**Activity**: What does the data read, word for word, from the line containing "Verdict before the" through its final line? Give those lines only.

**Records supplied**:
________________________

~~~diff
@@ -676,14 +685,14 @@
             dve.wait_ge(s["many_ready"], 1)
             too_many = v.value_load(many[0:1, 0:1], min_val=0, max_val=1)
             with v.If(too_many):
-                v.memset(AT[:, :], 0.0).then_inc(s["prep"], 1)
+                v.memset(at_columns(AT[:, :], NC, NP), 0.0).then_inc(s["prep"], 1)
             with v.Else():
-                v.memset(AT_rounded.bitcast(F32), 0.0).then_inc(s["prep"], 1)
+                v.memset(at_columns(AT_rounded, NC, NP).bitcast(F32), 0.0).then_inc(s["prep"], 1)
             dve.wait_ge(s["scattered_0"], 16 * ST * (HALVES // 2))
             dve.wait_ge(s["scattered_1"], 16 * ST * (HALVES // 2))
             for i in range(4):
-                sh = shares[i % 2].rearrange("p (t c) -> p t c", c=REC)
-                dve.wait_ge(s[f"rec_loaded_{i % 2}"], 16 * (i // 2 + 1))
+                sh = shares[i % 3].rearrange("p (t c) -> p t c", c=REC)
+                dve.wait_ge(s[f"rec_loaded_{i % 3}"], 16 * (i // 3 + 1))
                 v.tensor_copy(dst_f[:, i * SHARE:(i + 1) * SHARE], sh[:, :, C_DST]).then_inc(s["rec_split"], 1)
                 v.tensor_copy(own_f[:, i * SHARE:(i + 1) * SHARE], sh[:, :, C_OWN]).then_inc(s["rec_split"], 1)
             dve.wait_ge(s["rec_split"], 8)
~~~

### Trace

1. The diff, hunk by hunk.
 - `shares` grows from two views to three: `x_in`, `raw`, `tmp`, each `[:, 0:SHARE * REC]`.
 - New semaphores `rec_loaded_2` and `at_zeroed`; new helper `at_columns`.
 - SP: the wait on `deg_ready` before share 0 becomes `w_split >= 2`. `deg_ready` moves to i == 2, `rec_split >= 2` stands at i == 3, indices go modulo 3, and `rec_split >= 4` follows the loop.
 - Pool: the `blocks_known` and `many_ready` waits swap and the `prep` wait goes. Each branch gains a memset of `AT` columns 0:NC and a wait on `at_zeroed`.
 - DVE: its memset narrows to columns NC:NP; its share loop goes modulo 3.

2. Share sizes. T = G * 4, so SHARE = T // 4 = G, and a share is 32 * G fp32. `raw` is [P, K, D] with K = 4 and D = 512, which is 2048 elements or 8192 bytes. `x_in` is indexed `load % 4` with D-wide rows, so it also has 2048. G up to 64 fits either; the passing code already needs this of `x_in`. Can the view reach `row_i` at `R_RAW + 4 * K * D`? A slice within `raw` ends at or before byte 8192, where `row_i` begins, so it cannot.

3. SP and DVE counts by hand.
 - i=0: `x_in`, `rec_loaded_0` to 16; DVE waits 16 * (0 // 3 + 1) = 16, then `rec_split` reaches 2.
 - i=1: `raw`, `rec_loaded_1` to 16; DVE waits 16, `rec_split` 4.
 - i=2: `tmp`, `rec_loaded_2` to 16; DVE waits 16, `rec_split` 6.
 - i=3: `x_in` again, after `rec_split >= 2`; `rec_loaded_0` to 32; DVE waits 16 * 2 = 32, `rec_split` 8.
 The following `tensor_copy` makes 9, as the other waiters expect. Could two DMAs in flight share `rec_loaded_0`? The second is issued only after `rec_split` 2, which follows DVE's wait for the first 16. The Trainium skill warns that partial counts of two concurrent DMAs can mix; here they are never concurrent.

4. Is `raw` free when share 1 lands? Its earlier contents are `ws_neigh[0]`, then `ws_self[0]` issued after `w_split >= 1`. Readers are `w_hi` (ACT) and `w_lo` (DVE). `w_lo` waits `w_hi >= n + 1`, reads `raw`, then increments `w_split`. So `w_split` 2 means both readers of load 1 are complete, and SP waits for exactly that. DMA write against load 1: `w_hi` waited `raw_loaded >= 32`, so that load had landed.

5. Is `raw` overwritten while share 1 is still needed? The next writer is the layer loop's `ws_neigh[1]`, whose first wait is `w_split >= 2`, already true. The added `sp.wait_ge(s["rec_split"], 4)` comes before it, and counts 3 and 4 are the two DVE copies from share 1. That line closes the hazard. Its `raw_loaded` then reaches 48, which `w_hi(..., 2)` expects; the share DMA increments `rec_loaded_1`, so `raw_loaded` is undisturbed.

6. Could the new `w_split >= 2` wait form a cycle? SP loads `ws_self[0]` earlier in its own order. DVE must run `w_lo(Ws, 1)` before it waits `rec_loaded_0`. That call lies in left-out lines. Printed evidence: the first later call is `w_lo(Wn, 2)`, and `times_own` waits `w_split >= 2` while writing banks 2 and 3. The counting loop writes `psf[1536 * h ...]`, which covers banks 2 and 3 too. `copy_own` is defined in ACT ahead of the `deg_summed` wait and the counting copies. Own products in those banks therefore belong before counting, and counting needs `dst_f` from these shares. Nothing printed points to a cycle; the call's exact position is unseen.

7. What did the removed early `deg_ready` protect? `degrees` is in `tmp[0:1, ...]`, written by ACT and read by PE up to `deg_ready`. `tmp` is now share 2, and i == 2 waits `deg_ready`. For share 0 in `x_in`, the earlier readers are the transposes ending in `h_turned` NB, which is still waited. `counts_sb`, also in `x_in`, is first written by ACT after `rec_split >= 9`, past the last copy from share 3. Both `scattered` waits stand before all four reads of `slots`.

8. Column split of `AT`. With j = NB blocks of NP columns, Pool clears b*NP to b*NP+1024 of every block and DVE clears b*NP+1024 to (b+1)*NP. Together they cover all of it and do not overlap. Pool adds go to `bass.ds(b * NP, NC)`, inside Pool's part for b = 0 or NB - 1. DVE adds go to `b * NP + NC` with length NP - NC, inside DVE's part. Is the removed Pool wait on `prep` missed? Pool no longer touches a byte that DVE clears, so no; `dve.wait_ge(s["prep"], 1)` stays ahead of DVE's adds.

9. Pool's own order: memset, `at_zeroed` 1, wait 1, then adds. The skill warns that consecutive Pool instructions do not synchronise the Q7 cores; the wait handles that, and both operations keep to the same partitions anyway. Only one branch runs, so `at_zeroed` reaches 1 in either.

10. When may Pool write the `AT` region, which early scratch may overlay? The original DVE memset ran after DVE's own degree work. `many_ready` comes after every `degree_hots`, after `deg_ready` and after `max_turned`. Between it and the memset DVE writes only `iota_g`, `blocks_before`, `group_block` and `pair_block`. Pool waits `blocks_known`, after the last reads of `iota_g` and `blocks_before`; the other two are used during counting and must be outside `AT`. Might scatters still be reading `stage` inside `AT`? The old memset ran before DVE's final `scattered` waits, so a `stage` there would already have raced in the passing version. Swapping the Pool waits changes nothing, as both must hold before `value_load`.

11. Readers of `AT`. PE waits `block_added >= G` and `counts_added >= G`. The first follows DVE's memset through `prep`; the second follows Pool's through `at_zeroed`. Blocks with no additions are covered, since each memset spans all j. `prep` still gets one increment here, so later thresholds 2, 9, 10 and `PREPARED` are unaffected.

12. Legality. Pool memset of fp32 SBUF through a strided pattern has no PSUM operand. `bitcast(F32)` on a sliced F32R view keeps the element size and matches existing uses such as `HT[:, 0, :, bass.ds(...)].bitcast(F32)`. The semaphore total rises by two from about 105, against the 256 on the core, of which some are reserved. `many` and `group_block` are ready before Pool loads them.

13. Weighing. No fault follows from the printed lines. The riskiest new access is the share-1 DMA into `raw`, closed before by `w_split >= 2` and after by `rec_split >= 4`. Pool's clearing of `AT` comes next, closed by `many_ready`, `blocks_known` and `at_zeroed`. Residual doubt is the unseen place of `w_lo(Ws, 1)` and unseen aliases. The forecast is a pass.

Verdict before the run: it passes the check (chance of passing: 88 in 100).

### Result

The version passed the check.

________________________

**Completed task**:
Verdict before the run: it passes the check (chance of passing: 88 in 100).

### Result

The version passed the check.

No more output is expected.